* [What the task asks] In the data below, find the line that contains "to that write." and the line that contains "Hence Scalar at". Copy both, plus every line between them, exactly.

* [Given information]
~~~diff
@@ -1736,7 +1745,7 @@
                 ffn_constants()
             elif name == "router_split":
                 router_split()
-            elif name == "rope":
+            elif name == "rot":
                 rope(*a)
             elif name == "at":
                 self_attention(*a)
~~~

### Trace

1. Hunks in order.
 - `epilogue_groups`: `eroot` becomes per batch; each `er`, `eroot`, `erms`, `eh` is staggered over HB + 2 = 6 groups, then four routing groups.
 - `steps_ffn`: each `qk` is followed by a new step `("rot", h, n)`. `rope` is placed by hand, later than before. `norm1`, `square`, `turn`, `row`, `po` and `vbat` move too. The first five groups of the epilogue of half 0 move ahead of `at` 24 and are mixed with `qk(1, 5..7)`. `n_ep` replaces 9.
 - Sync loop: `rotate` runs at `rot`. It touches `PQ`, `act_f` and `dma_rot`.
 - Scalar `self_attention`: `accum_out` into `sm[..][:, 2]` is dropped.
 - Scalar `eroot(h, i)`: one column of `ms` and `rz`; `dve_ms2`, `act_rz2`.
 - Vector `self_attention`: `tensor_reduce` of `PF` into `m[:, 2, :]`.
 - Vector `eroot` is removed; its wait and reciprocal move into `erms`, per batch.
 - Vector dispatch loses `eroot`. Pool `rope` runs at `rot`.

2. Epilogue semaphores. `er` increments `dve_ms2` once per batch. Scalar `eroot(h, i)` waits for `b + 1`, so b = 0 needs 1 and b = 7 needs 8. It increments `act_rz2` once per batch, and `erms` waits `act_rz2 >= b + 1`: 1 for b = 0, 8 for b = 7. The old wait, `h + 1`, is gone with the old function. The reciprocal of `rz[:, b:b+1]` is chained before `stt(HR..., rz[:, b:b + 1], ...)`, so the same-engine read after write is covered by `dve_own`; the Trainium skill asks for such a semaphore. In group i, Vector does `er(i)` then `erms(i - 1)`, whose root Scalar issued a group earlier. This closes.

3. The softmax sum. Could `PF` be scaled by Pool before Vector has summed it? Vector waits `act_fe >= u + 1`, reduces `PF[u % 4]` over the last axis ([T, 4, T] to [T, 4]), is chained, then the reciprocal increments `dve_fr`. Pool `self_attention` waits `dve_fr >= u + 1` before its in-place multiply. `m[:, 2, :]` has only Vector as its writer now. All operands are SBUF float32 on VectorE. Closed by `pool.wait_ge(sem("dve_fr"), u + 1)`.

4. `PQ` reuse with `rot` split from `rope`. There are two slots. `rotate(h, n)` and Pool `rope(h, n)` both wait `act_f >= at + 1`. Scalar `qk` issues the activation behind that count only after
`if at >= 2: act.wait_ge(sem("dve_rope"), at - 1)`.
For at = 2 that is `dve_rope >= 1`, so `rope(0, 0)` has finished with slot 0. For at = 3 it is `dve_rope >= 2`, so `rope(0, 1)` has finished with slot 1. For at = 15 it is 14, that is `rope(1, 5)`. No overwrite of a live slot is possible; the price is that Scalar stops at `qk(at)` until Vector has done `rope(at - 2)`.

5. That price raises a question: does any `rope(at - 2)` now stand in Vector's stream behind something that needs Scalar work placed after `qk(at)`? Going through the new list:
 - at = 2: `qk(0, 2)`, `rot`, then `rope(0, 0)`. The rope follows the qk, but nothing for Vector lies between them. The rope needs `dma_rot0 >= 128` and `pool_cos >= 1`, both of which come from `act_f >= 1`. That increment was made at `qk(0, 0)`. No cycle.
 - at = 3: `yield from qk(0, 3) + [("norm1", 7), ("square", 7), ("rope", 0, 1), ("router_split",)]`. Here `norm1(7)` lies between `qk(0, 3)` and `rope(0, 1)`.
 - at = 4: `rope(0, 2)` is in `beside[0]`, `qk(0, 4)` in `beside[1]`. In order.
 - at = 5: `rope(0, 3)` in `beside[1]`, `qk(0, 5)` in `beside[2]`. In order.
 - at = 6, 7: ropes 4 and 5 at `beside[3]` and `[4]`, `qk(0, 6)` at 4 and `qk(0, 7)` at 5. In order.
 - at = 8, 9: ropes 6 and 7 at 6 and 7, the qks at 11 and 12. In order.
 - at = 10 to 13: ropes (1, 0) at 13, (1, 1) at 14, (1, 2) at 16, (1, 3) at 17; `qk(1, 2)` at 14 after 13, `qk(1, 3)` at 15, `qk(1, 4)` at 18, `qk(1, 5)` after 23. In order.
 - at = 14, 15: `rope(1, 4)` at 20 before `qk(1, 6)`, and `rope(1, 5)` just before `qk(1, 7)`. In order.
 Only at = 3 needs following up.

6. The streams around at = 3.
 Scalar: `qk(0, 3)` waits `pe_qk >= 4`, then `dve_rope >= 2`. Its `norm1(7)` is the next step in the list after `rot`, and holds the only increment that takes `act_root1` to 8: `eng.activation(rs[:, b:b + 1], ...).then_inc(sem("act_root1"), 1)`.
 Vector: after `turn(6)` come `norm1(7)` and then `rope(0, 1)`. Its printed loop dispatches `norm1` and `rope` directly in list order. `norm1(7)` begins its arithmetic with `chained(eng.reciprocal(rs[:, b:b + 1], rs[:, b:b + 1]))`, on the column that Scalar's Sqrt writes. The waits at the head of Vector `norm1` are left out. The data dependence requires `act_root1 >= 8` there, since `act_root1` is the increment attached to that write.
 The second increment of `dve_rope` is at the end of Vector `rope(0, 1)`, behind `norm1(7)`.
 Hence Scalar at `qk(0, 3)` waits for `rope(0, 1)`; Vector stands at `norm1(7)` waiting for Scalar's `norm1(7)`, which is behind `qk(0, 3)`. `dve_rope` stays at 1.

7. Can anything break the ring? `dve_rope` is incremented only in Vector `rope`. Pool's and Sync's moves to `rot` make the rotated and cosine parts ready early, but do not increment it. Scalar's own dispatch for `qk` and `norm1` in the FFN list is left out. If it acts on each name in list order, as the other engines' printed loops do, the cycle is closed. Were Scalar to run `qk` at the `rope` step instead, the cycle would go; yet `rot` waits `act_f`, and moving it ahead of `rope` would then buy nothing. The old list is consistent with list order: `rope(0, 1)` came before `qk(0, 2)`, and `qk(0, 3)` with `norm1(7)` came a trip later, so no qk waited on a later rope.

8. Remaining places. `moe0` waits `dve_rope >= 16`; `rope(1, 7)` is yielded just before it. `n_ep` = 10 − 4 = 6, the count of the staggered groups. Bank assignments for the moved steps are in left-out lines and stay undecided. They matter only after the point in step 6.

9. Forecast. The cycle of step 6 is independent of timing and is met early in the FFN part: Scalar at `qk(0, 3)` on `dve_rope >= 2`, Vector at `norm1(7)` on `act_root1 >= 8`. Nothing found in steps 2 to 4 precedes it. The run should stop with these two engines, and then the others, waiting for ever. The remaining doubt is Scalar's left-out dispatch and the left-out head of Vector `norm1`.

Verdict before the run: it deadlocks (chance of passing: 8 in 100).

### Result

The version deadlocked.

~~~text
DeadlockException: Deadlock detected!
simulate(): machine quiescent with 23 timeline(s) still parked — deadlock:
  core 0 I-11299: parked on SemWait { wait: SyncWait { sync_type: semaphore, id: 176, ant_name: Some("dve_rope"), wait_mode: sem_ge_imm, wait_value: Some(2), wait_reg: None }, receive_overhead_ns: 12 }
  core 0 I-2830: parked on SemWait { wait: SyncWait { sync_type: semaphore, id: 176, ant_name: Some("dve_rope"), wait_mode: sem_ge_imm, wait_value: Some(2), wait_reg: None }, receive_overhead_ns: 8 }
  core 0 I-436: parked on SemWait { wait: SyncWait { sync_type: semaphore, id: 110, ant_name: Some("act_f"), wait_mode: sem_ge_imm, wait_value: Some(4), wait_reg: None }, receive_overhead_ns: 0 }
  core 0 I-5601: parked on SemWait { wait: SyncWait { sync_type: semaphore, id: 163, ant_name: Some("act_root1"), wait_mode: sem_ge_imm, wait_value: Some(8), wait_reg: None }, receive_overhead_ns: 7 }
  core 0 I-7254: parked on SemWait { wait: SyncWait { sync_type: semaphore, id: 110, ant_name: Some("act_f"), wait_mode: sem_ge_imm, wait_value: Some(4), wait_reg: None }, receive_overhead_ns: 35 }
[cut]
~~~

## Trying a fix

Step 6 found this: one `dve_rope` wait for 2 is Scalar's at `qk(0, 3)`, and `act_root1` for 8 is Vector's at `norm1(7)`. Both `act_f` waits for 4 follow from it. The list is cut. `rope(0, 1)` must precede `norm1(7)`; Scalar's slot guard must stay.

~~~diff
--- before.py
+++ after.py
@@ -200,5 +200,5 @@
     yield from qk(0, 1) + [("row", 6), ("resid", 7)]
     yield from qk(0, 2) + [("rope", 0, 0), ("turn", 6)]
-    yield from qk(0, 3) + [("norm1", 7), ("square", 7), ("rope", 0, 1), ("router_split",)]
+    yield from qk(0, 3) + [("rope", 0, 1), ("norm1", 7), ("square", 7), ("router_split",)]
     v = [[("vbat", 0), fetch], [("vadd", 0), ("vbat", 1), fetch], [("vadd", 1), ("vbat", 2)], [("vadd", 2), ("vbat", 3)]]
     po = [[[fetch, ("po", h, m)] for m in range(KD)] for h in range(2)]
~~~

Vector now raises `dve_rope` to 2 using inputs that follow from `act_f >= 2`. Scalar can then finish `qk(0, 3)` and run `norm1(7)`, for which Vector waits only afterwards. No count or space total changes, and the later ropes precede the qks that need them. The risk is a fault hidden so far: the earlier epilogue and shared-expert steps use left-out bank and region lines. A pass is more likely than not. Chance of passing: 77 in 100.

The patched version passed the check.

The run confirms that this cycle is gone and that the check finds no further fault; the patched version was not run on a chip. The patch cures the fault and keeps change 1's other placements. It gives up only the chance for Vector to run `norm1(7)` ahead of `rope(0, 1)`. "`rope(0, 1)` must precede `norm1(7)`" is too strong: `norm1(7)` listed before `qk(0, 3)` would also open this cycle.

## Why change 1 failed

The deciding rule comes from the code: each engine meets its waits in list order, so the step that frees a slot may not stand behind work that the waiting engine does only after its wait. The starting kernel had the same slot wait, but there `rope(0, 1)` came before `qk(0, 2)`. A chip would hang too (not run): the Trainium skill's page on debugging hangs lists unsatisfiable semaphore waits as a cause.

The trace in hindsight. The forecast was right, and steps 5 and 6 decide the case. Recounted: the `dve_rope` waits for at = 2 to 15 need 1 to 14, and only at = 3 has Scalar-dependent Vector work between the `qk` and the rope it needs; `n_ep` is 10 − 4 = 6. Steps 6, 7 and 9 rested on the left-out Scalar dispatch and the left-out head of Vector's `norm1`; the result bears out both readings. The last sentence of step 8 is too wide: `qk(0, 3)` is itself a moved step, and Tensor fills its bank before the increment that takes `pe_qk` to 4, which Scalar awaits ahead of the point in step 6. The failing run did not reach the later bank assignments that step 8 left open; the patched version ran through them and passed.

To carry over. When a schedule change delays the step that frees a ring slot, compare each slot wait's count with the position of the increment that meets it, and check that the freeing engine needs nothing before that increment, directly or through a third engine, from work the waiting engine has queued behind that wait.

---

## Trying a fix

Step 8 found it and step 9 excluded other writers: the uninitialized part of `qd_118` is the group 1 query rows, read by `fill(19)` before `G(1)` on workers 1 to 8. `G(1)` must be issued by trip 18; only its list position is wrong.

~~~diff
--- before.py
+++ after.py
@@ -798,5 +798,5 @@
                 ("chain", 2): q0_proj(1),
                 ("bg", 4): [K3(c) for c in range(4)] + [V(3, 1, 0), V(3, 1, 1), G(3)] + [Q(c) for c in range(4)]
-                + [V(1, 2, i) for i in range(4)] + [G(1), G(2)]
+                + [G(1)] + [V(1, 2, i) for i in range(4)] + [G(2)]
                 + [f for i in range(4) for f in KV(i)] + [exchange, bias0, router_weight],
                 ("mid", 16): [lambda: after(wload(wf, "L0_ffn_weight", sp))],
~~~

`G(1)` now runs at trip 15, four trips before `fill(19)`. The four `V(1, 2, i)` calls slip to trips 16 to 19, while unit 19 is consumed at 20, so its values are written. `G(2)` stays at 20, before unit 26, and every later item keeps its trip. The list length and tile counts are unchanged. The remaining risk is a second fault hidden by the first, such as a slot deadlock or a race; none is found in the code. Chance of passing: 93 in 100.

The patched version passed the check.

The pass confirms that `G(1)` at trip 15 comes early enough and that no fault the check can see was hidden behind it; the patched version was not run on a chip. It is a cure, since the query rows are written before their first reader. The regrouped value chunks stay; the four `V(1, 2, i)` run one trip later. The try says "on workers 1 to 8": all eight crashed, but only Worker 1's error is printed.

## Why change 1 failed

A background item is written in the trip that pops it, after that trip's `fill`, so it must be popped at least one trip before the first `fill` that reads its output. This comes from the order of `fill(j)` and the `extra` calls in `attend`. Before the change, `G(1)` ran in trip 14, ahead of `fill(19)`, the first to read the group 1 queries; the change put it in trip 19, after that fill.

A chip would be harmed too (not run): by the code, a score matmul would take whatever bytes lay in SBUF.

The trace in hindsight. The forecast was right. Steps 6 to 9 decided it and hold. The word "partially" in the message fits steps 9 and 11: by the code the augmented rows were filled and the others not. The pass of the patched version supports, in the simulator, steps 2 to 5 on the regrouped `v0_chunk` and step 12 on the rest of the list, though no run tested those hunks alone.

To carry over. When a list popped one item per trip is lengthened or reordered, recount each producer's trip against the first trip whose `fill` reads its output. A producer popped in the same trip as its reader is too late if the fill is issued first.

...

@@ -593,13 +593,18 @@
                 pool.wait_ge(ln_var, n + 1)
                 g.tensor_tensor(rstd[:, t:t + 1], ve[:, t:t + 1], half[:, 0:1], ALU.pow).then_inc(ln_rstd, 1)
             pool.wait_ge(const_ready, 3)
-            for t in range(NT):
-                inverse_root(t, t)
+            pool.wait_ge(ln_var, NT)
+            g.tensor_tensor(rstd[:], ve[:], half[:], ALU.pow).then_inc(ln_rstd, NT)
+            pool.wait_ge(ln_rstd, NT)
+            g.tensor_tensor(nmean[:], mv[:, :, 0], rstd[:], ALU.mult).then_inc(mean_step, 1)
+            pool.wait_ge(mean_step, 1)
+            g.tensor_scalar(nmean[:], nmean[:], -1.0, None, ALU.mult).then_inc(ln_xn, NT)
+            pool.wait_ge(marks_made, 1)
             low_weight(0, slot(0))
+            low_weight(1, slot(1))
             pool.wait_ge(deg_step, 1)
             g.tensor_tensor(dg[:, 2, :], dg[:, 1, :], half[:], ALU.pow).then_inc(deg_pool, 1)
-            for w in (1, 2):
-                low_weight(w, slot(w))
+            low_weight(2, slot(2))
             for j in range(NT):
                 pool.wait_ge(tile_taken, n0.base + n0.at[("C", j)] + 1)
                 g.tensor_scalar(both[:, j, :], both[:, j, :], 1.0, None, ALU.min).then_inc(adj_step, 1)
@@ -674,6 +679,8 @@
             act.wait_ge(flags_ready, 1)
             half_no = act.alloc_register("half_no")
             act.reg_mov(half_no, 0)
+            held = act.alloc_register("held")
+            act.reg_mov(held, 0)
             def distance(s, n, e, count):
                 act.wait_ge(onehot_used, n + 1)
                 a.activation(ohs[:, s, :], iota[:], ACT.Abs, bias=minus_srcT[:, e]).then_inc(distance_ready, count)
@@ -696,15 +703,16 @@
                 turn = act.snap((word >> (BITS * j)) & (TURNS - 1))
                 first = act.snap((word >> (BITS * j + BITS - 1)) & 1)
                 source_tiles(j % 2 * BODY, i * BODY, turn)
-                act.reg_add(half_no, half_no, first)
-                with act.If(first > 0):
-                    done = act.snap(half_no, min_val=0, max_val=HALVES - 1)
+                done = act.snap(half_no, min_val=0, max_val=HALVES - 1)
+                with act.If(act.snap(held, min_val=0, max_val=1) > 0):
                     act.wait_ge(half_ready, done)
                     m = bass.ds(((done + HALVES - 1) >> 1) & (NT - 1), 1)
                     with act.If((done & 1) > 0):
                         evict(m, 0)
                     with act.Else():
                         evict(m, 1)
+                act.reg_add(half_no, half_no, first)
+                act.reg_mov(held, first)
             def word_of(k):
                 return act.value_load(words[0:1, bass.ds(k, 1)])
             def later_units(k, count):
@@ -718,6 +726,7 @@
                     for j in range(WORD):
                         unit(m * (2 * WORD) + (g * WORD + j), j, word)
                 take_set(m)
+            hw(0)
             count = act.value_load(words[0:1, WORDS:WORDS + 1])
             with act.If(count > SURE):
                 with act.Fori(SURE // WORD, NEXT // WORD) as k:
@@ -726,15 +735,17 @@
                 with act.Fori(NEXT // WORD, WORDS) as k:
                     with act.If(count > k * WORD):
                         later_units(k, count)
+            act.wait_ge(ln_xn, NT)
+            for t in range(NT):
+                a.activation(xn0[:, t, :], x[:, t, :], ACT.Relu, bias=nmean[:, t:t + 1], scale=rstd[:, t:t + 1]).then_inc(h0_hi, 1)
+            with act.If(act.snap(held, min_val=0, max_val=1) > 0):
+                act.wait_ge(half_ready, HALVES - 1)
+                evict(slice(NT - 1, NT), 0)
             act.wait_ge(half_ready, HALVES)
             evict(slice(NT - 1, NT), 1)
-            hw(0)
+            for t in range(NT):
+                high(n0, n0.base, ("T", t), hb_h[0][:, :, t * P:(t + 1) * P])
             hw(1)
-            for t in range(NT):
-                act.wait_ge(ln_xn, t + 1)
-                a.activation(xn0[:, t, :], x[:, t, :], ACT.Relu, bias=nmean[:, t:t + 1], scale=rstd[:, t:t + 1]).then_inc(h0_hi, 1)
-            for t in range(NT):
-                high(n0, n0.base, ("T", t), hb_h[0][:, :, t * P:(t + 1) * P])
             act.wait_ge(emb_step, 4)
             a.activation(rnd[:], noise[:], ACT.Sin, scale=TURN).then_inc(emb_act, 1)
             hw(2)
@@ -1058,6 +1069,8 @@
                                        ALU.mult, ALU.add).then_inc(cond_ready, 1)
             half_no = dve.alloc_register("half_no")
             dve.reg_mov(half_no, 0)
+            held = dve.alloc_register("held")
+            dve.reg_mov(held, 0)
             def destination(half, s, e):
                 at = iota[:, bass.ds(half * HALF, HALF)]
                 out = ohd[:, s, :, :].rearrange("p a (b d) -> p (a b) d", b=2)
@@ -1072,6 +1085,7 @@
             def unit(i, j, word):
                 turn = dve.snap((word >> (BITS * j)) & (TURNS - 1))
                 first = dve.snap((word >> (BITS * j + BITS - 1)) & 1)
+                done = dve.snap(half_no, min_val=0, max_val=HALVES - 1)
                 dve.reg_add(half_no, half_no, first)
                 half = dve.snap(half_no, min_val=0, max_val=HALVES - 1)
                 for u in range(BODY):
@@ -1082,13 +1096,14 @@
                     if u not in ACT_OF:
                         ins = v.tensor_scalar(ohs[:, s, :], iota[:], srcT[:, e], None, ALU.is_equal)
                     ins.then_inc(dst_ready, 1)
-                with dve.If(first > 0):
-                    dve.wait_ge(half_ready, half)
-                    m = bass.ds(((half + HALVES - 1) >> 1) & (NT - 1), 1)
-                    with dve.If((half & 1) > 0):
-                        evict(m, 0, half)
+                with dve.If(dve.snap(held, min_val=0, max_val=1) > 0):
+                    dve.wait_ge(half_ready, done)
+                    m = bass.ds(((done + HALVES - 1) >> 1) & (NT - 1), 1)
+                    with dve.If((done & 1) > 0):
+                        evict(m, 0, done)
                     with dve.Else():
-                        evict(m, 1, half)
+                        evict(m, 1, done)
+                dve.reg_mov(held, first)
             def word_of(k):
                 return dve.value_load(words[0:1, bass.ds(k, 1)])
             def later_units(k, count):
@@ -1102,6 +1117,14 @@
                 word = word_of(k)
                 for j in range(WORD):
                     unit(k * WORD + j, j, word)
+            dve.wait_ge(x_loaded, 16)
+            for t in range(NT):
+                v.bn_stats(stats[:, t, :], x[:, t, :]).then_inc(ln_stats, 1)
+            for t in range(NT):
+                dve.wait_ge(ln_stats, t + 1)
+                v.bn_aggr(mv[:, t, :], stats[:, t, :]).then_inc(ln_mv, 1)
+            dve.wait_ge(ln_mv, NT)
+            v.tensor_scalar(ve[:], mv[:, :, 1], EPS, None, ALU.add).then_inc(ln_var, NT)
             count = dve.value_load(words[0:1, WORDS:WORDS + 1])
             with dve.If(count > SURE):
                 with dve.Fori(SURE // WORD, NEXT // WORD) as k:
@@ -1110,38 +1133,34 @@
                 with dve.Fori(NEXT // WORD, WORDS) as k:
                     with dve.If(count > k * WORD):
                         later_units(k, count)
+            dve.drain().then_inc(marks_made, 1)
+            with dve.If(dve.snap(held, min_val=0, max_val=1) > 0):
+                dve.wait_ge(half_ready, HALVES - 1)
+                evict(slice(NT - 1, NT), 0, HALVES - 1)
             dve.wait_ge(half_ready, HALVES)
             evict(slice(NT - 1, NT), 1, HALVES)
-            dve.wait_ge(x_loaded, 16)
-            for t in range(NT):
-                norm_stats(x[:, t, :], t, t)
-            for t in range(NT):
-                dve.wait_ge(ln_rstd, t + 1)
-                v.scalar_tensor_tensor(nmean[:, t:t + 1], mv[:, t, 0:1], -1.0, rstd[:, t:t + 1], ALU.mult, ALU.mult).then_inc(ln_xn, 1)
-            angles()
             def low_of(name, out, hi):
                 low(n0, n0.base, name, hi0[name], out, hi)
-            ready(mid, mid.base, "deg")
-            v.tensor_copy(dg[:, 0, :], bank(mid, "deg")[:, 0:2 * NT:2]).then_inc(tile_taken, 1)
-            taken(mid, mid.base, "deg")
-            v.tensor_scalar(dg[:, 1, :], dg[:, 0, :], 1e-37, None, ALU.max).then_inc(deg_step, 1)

* [Answer to this task]
 Vector: after `turn(6)` come `norm1(7)` and then `rope(0, 1)`. Its printed loop dispatches `norm1` and `rope` directly in list order. `norm1(7)` begins its arithmetic with `chained(eng.reciprocal(rs[:, b:b + 1], rs[:, b:b + 1]))`, on the column that Scalar's Sqrt writes. The waits at the head of Vector `norm1` are left out. The data dependence requires `act_root1 >= 8` there, since `act_root1` is the increment attached to that write.
 The second increment of `dve_rope` is at the end of Vector `rope(0, 1)`, behind `norm1(7)`.
 Hence Scalar at `qk(0, 3)` waits for `rope(0, 1)`; Vector stands at `norm1(7)` waiting for Scalar's `norm1(7)`, which is behind `qk(0, 3)`. `dve_rope` stays at 1.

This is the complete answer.